══ Information shown ══
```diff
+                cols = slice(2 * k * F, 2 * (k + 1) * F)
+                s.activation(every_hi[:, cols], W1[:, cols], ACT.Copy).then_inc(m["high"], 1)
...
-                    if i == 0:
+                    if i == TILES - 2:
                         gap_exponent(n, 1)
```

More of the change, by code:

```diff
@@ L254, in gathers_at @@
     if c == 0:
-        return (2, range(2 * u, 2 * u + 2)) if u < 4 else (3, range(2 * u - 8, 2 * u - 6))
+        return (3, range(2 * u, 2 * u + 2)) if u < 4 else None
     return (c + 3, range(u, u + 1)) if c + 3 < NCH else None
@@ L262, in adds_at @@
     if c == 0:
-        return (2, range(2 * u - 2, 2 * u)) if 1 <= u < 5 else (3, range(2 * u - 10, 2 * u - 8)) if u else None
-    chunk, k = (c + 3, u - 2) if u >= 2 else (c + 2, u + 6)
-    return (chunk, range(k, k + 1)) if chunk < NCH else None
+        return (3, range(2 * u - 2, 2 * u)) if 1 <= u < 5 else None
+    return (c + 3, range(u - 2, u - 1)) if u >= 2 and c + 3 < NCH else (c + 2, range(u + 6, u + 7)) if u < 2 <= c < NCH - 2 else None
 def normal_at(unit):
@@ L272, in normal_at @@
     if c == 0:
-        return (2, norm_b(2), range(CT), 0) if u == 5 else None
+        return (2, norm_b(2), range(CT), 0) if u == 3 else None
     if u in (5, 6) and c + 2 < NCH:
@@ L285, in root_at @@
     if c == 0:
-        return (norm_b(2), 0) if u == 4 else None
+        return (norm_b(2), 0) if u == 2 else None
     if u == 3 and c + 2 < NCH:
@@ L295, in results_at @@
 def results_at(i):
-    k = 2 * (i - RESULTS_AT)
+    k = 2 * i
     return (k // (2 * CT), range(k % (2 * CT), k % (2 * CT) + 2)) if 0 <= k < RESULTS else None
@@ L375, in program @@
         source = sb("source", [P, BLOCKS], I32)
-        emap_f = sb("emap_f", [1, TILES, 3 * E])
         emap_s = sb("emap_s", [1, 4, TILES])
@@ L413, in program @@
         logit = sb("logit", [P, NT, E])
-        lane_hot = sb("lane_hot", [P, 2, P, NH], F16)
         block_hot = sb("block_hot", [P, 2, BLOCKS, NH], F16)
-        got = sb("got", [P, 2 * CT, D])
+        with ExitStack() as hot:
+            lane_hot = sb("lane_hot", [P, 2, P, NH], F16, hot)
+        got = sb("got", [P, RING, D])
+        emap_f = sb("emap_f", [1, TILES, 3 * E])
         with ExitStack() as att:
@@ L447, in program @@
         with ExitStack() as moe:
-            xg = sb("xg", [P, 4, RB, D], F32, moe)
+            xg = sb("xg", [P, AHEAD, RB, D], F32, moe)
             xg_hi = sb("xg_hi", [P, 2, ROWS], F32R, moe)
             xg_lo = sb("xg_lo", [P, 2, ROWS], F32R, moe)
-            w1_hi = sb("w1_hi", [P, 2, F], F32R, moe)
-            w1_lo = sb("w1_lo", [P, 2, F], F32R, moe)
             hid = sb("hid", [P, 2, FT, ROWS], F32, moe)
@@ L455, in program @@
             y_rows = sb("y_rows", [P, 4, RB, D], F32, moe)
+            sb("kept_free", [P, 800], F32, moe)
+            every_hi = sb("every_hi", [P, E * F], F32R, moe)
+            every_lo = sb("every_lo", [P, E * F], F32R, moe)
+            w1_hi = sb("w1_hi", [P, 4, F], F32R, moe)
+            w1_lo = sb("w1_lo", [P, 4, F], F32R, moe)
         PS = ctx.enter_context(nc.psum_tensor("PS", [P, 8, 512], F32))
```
═══
## What is being asked
What is the number of lines in the records that contain "range"? Give that number only.

## Your response
10